> What you are asked to do
Read the records below and copy each line that contains "pool".

(Records contained in a dataset)
BEGIN
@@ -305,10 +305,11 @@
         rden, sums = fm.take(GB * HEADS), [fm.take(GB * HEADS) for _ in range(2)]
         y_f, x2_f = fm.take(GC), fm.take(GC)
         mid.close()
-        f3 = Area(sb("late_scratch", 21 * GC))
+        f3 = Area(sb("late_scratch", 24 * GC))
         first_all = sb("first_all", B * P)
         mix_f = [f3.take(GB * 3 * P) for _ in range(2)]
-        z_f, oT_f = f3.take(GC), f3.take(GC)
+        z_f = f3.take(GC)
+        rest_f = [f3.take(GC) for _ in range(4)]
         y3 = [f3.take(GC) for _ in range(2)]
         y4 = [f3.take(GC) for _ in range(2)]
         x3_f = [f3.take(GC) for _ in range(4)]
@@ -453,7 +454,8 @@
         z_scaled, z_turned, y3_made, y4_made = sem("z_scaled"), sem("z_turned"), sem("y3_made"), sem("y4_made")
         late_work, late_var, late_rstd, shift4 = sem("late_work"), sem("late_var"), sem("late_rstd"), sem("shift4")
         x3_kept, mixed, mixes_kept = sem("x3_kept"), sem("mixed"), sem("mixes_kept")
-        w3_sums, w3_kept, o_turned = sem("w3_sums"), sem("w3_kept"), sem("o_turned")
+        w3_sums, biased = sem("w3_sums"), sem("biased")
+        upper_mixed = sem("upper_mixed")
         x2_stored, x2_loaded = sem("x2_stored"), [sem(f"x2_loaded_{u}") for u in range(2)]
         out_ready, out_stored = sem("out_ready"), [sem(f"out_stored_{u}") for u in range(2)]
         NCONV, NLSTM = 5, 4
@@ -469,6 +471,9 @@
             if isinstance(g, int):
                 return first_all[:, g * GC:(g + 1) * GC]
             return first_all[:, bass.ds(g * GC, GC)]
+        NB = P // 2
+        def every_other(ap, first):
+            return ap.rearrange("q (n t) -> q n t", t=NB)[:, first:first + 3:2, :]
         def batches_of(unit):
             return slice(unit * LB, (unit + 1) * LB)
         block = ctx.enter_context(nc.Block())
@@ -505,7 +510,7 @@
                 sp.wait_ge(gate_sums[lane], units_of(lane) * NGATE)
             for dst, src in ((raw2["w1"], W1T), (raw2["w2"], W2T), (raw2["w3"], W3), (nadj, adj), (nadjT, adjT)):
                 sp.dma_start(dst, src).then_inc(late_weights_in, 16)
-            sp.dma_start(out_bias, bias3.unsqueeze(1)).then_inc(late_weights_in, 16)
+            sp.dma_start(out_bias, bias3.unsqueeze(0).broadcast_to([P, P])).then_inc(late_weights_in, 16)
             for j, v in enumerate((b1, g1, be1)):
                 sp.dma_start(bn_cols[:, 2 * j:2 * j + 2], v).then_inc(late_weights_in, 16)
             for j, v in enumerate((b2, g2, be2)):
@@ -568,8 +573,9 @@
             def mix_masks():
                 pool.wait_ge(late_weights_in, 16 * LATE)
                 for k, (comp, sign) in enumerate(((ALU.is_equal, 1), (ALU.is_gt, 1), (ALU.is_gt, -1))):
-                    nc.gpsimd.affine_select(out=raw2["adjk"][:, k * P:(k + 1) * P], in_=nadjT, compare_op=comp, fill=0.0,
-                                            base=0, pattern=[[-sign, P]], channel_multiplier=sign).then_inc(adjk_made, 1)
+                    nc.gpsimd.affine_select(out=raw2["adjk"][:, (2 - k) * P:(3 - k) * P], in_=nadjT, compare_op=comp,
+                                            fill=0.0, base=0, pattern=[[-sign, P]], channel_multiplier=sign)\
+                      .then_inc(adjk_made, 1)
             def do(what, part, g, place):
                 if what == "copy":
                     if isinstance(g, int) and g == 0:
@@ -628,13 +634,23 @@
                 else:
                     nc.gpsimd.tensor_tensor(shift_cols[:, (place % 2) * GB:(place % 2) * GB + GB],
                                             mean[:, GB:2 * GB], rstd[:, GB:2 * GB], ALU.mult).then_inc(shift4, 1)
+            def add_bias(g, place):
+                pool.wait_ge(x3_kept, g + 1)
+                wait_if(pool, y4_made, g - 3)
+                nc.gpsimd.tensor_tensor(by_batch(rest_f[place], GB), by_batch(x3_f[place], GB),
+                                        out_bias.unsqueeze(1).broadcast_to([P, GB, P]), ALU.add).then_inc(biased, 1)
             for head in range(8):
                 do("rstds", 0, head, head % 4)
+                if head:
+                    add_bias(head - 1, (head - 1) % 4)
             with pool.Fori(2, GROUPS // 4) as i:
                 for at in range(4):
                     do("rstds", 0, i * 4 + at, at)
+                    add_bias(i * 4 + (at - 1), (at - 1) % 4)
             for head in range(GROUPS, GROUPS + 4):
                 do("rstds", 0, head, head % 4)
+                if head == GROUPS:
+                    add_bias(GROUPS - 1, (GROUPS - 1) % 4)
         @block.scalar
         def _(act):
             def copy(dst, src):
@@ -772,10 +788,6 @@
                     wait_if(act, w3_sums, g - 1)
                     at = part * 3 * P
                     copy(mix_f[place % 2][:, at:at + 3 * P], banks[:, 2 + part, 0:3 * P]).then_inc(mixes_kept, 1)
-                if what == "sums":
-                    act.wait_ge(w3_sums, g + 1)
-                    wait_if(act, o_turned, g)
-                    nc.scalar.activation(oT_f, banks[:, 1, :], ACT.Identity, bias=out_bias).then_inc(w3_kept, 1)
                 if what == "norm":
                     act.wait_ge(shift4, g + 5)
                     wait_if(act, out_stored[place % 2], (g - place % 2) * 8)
END
> Exercise result
                 pool.wait_ge(late_weights_in, 16 * LATE)
+                pool.wait_ge(x3_kept, g + 1)
+                wait_if(pool, y4_made, g - 3)
             with pool.Fori(2, GROUPS // 4) as i:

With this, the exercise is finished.